Lighting Showers In midnight with Thunder Strom
Heat lightning is the name used for the faint flashes of lightning on the horizon or other clouds from distant thunderstorms that do not have accompanying sounds of thunder. This happens because the lightning occurs very far away and the sound dissipates before it reaches the observer. The term is a little misleading because it has nothing to do with the heat of the lightning itself. At night, it is possible to see the flashes of lightning from very far distances, up to 100 miles, but the sound doesn't carry that far. Lightning results from the discharge of negative ions created from the friction of ice and water particles bumping into each other at the bottom of a cloud. Heat lightning can be an early warning sign that thunderstorms are approaching. In Florida, heat lightning is often seen out over the water at night, the remnants of storms that formed during the day along a sea breeze front coming in from the opposite coast.
Heat lightning is not to be confused with electrically-induced luminosity actually generated at mesospheric altitudes above thunderstorm systems (and likewise visible at exceedingly great ranges), a phenomenon known as "sprites".
The movement of sound in the atmosphere depends on the properties of the air, such as temperature and density. Because temperature and density change with height, the sound of thunder is refracted through the troposphere. This refraction results in spaces through which the thunder does not propagate. The sound of thunder often reflects off the Earth's surface. The rumbling sound is partly due to these reflections. This reflection and refraction leaves voids where thunder cannot be heard.
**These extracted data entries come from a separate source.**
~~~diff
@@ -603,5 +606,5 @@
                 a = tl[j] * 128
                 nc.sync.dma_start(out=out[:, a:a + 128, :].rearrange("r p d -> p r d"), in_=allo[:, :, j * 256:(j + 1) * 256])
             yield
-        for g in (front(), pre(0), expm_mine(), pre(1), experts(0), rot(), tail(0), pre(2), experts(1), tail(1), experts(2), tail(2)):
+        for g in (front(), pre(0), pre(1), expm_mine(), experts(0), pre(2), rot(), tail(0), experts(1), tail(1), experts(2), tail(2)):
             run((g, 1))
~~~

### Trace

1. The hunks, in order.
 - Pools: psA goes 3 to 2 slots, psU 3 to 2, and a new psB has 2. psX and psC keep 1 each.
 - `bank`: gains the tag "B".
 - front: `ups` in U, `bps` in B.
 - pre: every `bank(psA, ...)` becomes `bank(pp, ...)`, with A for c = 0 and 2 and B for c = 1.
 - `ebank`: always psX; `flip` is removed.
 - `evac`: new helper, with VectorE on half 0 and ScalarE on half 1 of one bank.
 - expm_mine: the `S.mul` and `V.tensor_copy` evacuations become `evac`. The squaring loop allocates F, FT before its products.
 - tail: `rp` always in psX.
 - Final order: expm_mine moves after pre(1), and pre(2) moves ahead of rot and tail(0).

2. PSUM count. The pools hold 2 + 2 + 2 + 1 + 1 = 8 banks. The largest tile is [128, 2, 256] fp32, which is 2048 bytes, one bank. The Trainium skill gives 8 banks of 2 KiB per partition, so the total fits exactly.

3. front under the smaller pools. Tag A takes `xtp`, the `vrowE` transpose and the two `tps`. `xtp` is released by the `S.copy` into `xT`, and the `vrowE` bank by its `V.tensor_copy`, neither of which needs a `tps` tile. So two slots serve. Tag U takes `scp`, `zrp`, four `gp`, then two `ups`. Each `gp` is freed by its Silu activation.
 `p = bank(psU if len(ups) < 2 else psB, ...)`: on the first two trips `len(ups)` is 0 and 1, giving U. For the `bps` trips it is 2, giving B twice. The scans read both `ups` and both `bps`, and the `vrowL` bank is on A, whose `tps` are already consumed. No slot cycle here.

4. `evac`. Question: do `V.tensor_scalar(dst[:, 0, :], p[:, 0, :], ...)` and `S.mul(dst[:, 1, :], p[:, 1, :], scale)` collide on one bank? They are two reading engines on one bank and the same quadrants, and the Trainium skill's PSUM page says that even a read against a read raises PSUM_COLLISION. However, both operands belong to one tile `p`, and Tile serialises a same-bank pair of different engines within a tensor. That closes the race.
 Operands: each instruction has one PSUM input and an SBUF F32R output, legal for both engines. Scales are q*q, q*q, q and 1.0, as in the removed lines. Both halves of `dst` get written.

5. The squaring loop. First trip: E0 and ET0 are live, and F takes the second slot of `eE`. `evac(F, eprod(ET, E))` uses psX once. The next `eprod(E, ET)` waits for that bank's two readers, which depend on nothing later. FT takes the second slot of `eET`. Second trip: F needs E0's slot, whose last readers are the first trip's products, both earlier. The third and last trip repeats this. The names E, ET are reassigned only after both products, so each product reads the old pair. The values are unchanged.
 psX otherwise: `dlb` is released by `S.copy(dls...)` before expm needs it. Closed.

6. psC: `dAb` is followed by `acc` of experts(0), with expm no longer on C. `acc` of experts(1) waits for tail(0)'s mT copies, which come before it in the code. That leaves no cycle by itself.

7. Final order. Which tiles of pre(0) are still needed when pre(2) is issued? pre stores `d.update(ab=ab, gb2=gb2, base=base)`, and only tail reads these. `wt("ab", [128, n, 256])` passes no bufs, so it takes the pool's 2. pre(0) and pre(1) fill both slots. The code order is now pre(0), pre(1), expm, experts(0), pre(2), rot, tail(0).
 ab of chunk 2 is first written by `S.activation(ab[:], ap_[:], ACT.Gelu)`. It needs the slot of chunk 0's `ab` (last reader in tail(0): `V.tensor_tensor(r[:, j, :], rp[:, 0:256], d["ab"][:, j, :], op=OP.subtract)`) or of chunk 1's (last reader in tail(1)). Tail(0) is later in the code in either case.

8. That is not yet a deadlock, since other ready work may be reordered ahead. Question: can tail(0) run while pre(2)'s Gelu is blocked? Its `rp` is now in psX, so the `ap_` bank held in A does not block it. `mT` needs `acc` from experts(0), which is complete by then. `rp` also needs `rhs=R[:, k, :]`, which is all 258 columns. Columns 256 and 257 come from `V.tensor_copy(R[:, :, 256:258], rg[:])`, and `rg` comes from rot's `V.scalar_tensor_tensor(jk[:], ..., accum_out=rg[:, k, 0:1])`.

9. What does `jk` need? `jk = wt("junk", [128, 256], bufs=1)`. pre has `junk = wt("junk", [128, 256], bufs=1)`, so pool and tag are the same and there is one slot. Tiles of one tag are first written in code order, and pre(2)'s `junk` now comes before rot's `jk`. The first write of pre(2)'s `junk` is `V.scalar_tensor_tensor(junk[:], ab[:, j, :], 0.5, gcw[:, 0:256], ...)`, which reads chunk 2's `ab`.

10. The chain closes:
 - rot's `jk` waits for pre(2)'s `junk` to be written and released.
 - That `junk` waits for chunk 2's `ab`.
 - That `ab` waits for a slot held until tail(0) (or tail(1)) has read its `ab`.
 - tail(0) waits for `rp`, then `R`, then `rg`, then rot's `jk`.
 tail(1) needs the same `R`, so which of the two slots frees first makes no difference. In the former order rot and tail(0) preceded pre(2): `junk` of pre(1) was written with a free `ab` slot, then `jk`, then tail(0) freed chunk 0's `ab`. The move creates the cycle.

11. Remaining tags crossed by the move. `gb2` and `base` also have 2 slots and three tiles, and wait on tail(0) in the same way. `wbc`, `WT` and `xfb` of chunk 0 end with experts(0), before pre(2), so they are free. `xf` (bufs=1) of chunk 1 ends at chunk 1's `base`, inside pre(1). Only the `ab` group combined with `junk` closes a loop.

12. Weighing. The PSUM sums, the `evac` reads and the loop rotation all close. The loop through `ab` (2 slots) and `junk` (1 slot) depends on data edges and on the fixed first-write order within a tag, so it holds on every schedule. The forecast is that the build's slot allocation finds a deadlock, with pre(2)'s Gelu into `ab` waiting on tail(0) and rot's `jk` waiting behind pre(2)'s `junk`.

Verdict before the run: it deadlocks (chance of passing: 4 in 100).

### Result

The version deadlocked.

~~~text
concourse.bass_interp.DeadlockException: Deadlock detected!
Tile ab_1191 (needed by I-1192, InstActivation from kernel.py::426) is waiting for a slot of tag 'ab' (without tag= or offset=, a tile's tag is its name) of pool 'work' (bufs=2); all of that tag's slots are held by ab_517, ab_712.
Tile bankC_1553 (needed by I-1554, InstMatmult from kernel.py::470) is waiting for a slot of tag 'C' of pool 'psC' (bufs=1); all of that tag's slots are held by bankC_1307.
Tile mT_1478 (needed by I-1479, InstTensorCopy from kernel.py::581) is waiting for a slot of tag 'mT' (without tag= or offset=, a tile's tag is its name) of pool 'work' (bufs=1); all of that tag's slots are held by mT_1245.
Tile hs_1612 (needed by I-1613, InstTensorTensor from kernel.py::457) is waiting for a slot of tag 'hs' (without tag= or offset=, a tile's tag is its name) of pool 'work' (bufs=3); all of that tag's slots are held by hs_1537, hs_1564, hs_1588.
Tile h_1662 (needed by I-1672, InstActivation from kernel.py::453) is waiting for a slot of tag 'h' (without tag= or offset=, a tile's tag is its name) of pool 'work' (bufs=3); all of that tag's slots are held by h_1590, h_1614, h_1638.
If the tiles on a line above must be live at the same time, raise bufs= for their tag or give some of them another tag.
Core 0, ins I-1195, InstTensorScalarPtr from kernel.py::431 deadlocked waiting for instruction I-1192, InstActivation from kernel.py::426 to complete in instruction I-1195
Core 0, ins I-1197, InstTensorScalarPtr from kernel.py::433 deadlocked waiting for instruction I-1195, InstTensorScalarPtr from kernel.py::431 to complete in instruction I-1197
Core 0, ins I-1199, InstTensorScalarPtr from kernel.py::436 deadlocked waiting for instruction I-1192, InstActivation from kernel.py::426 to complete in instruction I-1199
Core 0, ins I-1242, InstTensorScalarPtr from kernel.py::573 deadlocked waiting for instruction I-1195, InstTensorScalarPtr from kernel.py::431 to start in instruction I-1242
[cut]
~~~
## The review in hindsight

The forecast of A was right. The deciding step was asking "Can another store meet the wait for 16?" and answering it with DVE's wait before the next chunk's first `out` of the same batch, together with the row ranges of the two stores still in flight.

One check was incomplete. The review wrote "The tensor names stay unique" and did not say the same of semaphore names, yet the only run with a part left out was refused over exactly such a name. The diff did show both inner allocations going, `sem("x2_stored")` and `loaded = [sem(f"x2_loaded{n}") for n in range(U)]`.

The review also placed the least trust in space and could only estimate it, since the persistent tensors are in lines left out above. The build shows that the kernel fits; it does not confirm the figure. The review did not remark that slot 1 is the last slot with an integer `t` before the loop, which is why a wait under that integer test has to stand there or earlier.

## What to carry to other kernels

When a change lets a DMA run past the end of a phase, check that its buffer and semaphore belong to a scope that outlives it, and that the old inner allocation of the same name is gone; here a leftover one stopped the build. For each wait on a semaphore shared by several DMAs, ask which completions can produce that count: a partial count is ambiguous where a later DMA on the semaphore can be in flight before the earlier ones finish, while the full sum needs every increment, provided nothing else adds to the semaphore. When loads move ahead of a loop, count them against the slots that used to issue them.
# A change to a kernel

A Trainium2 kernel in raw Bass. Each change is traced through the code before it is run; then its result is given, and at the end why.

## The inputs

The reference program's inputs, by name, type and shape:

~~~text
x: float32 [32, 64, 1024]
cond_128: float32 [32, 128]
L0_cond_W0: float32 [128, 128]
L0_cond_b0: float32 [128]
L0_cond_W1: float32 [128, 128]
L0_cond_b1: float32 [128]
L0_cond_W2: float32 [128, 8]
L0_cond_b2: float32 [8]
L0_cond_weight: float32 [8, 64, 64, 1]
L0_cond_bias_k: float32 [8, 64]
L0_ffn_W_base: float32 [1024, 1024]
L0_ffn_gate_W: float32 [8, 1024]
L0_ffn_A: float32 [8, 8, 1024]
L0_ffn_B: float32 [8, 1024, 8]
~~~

The Earth's curvature also contributes to distant observers not hearing the thunderclap. Thunder is more likely to be bounced off the Earth's surface before it reaches an observer far from the strike, and only the right refraction and reflection of the sound off of the atmosphere will give it range it needs to be heard far away. The reflection and refraction in the troposphere determines who hears the strike and who doesn't. More often than not, the troposphere will reflect the light, and leave out the sound - in these cases some fraction of the light emanating from distant thunderstorms (whose distant clouds may be so low to the horizon as to be essentially invisible) is scattered by the upper atmosphere and thus visible to remote observers.